Books Star on a Cuban Summer Night
By Irina Echarry, photos: Caridad
HAVANA TIMES, July 5 – Although it’s known that any time is a good time for reading, the Cuban Book Institute for the third time organized a special “Book Night” an event that kicked off the summer season in Havana on Friday.
This year books from 17 publishing houses were for sale, available to all those who ventured along 23rd Street in the downtown Vedado district.
Poetry, children’s books, fiction, history, social sciences…they were all there.
People walked all along the street looking for different reading selections, exchanges with authors, book presentations, comedy routines, performances by the children’s musical-theater company La Colmenita, or the playing of some trova musician.
The Strawberry and Chocolate Cultural Center welcomed writers wanting to be heard. One by one they read passages of their works, while blocks down the street thousands of girls and boys hurried their parents to get to the Coppelia ice cream park for a taste of its flavorful deserts.
Six in the afternoon was an opportunity to meet the players on the Havana Province baseball team (this year’s national champion). The public mobbed them, with adults and children alike begging for their autographs or simply a chance to have a photo taken with them.

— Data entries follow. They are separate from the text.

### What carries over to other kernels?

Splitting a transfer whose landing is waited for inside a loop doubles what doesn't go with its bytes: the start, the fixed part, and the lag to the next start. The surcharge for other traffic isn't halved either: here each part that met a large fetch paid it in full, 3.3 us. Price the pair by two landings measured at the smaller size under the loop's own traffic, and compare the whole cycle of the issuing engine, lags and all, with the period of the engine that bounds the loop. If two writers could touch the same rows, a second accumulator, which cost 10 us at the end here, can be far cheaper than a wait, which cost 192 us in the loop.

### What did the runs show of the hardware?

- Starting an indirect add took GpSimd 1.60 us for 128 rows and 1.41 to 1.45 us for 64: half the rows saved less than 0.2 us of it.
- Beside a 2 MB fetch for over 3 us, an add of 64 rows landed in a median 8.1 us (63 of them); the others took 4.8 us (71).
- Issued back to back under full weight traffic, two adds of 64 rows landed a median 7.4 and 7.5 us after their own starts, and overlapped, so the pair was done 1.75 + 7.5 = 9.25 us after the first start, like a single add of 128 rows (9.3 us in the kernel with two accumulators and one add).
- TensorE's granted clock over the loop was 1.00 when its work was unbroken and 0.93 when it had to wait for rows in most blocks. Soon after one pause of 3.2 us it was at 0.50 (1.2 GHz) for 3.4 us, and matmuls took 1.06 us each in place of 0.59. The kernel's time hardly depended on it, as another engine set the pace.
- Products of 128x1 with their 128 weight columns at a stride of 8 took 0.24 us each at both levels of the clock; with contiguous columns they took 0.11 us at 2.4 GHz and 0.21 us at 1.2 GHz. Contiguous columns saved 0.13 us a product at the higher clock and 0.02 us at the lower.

At the end of the night, around eleven o’clock in the Mariana Grajales Park, singer-songwriter Raul Torres delighted the crowd with his music and lyrics, the intense heat of the afternoon had passed, so the chords of his music now reigned with the stars.
Click on the thumbnails to see all the photos in this gallery
My daughter and I enjoyed looking at the book stalls in Havana Vieja last May. We are Americans and wish to convey to all Cubans that the American people would love to come there and have you come to America! Under our new and wonderful Presdent Obama, we will gradually make progress toward opening up to trade and visiting between our countires. But please, be careful not to lose what is uniquely Cuban. Do not become like the US, we have too much consumerism, too many cars, too much junk in the media. The only advantage to Cubans in trading with the US and others would be for building materials and exchange of ideas and culture.
The advantages to US are many: coffee, tourism, music, literature, art, food, just to name a few of the things Cuba has to offer the world.
Nice story and photographs. The availability of all these books, which are sold to the Cuban public in moneda nacional (national currency, that denomination so sneered at by some), is one of those many ways through which the Cuban Revolution continues to provide practical encouragement to the island’s population at prices which make these things possible for ordinary people to obtain.
You mention the Strawberry and Chocolate Cultural Center, but where is it located? The story doesn’t make that very clear. Thanks.